What this could mean in practice is that those with more channels are more likely to develop their multichannel investments through investments in mar tech (e.g., multichannel marketing hubs, mobile marketing platforms), which then enables them to optimize across their channels and more easily add newer channels (e.g., podcasts and social media, such as TikTok) to their channel mix. They are also more likely to have developed ways to collect first-party data based on this investment.

Concurrently, the research shows that organizations with 10 channels or less are more likely to:

  • See success in performance marketing that drives sales through online and offline channels.
  • Have improved their lead generation quality.

In other words, those with fewer channels could focus on driving specific key sales results through channels such as display ads or social media ads. Those with fewer channels in the B2B space also focus more exclusively on improving their lead generation quality; with a more exact understanding of a prospect, converting them with fewer channels could be easier.

Taking near-term action 

For organizations with many channels: Marketing leaders should evaluate current customer behavior at least biannually.
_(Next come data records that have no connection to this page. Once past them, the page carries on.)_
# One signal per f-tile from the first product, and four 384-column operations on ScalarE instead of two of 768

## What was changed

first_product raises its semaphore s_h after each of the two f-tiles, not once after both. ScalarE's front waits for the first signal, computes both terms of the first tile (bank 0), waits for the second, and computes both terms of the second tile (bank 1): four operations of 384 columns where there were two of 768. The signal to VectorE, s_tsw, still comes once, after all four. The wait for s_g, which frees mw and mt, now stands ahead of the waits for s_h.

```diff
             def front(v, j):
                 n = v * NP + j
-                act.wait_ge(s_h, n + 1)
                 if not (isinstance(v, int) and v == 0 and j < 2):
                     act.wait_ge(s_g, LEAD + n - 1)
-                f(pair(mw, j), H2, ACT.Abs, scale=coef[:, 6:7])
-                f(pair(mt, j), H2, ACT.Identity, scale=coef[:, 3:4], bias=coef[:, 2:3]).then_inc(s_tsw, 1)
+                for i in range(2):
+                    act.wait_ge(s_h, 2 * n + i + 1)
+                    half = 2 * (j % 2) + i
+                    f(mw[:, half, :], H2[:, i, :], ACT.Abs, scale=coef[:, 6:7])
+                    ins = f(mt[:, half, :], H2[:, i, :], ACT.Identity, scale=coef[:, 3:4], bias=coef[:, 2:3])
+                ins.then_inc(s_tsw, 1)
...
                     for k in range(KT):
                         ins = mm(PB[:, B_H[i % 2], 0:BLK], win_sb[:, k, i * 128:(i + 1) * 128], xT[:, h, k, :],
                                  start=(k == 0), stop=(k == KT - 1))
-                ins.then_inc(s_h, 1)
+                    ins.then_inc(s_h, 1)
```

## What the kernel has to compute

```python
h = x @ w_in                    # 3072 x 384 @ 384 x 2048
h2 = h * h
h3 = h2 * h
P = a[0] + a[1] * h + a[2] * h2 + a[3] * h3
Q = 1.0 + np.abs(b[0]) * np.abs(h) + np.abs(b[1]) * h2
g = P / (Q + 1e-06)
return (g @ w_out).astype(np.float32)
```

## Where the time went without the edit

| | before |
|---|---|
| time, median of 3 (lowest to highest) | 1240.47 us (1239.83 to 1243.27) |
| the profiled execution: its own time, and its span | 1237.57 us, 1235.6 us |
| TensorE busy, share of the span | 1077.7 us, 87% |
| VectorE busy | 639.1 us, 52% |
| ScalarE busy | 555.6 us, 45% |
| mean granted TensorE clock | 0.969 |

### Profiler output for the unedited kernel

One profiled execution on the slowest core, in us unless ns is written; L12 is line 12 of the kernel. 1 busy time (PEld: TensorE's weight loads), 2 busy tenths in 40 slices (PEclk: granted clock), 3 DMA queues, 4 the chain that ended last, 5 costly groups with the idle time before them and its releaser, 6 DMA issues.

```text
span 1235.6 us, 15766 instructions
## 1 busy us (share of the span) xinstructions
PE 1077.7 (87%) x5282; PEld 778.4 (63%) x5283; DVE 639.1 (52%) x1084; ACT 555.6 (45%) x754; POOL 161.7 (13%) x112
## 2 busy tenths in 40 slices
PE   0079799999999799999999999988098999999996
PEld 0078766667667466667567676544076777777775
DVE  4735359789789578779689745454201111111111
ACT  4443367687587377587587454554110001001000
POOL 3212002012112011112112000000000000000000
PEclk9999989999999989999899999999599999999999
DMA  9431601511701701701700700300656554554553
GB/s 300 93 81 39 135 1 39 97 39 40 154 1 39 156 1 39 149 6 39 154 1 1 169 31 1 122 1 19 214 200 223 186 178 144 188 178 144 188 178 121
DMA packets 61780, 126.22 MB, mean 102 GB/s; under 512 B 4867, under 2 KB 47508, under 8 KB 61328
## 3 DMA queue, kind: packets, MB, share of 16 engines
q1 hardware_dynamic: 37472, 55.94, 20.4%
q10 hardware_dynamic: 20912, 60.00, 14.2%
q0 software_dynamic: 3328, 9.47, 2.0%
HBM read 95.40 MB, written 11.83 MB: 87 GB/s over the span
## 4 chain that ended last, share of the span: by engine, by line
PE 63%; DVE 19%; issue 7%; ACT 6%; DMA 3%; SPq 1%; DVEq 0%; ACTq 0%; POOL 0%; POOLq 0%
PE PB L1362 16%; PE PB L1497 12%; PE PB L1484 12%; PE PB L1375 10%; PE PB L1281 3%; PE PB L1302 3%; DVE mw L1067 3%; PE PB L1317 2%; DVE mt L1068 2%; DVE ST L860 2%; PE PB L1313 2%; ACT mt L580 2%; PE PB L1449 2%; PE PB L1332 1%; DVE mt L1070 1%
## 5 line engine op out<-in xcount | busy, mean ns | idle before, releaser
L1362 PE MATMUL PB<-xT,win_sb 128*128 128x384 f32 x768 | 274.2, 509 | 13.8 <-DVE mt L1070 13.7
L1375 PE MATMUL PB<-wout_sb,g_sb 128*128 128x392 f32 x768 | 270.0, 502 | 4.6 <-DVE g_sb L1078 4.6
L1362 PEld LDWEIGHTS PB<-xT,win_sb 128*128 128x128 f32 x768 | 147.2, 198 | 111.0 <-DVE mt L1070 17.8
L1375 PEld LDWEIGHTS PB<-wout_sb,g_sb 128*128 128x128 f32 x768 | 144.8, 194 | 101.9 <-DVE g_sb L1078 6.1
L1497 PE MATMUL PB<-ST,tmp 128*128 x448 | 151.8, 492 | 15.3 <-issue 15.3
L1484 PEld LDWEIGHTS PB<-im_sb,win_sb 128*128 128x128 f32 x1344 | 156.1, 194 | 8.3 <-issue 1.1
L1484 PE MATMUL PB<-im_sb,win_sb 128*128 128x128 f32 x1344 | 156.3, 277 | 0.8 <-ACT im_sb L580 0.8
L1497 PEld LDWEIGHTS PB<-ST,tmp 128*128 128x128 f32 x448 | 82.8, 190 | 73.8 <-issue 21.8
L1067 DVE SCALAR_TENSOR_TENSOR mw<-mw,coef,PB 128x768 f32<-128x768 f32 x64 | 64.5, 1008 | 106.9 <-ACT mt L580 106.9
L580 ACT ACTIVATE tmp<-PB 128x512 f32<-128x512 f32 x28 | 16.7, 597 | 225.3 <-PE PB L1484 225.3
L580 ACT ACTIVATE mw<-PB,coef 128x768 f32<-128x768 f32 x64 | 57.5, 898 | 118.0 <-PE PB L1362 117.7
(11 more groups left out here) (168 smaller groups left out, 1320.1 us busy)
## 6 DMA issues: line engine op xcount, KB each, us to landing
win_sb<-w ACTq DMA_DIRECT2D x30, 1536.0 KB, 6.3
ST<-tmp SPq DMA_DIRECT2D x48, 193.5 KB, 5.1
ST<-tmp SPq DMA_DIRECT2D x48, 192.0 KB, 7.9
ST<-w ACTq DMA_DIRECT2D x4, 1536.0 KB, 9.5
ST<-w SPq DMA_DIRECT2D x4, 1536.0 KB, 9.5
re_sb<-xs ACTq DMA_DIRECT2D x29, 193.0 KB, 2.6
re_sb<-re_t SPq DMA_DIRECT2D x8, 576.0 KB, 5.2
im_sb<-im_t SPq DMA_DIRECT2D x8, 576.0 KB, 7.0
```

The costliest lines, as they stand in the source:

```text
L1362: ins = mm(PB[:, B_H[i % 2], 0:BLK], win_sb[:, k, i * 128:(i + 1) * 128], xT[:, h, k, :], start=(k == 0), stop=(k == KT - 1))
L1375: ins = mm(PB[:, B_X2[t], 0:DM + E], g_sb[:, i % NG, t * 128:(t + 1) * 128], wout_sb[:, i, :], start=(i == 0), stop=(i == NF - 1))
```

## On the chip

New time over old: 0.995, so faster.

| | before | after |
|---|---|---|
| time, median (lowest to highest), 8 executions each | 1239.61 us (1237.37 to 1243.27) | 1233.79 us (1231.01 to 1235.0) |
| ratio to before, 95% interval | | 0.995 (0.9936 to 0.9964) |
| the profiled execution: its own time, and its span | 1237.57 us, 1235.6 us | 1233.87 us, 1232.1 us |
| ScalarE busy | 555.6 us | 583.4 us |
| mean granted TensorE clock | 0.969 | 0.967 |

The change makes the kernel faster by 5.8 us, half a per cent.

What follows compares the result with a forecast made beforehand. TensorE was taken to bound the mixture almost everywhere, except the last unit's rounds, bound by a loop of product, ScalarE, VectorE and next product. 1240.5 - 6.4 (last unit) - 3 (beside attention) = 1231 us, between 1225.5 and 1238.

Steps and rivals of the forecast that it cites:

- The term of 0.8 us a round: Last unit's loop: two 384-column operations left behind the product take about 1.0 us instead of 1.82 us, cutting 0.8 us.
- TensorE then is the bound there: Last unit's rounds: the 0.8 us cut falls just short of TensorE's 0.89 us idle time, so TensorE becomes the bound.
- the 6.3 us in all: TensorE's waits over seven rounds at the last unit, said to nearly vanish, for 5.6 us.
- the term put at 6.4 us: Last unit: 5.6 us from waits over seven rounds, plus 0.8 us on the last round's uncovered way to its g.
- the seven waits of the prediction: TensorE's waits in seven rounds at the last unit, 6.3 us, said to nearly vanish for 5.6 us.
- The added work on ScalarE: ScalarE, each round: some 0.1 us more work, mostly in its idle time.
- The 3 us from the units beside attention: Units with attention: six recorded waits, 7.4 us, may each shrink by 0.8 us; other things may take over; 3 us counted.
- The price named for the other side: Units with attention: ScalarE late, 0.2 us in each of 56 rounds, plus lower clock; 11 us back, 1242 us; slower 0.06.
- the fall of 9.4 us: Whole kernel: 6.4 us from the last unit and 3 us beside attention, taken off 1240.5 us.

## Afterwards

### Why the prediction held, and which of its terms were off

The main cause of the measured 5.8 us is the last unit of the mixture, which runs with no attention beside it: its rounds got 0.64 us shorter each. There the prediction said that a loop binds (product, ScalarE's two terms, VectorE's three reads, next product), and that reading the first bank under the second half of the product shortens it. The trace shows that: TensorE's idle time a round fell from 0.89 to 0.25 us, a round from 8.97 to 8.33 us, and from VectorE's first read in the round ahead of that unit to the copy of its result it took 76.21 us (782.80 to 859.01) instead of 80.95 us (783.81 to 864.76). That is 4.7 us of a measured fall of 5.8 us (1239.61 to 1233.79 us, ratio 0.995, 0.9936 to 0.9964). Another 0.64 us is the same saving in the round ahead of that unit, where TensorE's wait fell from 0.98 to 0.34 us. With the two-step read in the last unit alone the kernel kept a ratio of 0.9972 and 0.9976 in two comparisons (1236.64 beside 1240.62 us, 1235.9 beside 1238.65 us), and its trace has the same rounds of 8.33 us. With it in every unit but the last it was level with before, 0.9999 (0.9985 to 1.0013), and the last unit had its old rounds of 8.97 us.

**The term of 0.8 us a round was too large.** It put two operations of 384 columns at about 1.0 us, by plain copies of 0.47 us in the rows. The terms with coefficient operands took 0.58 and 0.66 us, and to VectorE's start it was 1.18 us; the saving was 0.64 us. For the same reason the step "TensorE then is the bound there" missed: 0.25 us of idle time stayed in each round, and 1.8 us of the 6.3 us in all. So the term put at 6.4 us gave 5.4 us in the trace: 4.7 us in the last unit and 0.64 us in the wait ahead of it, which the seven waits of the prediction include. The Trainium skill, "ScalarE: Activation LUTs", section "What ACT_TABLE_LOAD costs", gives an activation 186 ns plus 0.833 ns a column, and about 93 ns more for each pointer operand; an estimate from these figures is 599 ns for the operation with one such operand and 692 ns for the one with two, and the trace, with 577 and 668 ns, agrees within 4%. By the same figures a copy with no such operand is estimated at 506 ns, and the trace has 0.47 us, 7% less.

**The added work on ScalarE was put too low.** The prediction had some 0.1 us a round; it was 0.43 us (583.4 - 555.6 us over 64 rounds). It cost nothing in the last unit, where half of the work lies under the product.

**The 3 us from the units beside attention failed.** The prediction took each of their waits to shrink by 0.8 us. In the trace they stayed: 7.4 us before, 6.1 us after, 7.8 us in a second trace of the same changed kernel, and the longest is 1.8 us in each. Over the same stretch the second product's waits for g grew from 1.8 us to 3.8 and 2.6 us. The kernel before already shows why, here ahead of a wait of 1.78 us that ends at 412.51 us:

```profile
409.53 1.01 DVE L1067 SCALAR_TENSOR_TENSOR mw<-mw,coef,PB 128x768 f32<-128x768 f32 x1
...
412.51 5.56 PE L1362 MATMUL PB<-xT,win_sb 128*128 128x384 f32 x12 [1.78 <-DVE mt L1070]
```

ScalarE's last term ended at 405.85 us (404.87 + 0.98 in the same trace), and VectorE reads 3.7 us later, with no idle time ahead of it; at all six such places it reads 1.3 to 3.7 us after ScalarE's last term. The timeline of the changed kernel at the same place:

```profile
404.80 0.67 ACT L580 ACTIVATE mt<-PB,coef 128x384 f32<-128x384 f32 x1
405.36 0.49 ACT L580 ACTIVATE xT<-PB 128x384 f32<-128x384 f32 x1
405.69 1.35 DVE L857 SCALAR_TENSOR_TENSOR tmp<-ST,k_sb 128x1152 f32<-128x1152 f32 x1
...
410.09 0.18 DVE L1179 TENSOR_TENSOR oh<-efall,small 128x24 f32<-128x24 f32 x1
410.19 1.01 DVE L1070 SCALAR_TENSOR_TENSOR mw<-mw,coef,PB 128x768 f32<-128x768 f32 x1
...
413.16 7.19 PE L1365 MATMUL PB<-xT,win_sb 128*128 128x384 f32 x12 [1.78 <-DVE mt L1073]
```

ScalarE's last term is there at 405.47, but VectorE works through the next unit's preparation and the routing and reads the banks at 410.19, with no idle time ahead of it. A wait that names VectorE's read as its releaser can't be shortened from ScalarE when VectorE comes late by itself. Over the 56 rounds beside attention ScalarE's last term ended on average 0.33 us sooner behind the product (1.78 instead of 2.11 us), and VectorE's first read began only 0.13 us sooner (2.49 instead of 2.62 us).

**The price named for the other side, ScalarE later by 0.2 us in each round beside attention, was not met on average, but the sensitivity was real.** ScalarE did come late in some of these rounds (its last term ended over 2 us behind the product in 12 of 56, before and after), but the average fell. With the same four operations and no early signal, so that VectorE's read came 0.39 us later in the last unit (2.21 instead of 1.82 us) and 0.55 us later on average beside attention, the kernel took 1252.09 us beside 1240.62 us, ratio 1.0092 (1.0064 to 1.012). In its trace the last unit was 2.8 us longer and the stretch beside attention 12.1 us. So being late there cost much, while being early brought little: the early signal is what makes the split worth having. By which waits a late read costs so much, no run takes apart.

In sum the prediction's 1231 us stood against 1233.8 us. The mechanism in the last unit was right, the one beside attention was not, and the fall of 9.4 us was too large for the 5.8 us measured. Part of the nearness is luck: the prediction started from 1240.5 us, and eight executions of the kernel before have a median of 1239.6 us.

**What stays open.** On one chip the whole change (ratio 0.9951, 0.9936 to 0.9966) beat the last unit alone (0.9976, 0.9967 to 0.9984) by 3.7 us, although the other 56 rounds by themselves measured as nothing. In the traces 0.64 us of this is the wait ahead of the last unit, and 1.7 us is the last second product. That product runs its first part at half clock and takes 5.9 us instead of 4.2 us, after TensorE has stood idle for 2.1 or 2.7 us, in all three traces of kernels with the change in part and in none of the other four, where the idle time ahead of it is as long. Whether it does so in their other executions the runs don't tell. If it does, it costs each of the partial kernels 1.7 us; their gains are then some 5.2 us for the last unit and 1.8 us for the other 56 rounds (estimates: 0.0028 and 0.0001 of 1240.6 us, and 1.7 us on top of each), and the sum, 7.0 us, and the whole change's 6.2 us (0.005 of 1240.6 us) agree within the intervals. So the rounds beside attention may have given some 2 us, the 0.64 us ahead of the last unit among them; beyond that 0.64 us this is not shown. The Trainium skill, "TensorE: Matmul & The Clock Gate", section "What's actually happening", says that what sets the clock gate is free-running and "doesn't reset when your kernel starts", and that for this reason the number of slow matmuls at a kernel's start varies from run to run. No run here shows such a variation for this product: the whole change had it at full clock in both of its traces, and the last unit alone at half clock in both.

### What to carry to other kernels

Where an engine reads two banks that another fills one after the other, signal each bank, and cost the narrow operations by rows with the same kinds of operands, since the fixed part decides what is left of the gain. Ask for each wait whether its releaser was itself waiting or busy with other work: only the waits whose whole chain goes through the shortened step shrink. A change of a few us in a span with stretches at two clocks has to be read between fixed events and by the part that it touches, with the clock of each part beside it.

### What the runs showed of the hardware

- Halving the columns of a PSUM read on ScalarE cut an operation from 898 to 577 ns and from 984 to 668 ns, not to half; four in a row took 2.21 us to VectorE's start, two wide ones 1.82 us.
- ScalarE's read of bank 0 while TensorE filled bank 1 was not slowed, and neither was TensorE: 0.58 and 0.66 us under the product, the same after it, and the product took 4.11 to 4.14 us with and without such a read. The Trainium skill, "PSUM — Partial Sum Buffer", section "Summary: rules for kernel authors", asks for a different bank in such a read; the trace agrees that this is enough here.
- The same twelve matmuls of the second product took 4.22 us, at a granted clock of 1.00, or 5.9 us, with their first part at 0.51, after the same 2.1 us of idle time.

Determine, throughout the customer journey, how customers are interacting with your channels as well as where (on a smartphone, laptop, in a store). 

This will enable you to see where consumers use multiple channels at once, where channels have compounding effect and where they amplify each other to continue to refine marketing tactics.

For organizations with fewer channels: Marketing leaders should avoid an everywhere-all-at-once approach and ensure that any potential channel additions have been thoroughly assessed from a value-add perspective. Be prepared to take a gradual approach. Prioritize based on existing business gaps and customer and business needs. Pinpointing what channels require testing or are ready for launch and why is also key, as not all new channels can, or should, be added at once.

Marketers should recognize that there are benefits to adding channels when they’re optimized for value and do not spread teams too thin. But they should also realize having fewer channels can also enable optimization and improved performance in specific areas with the right focus.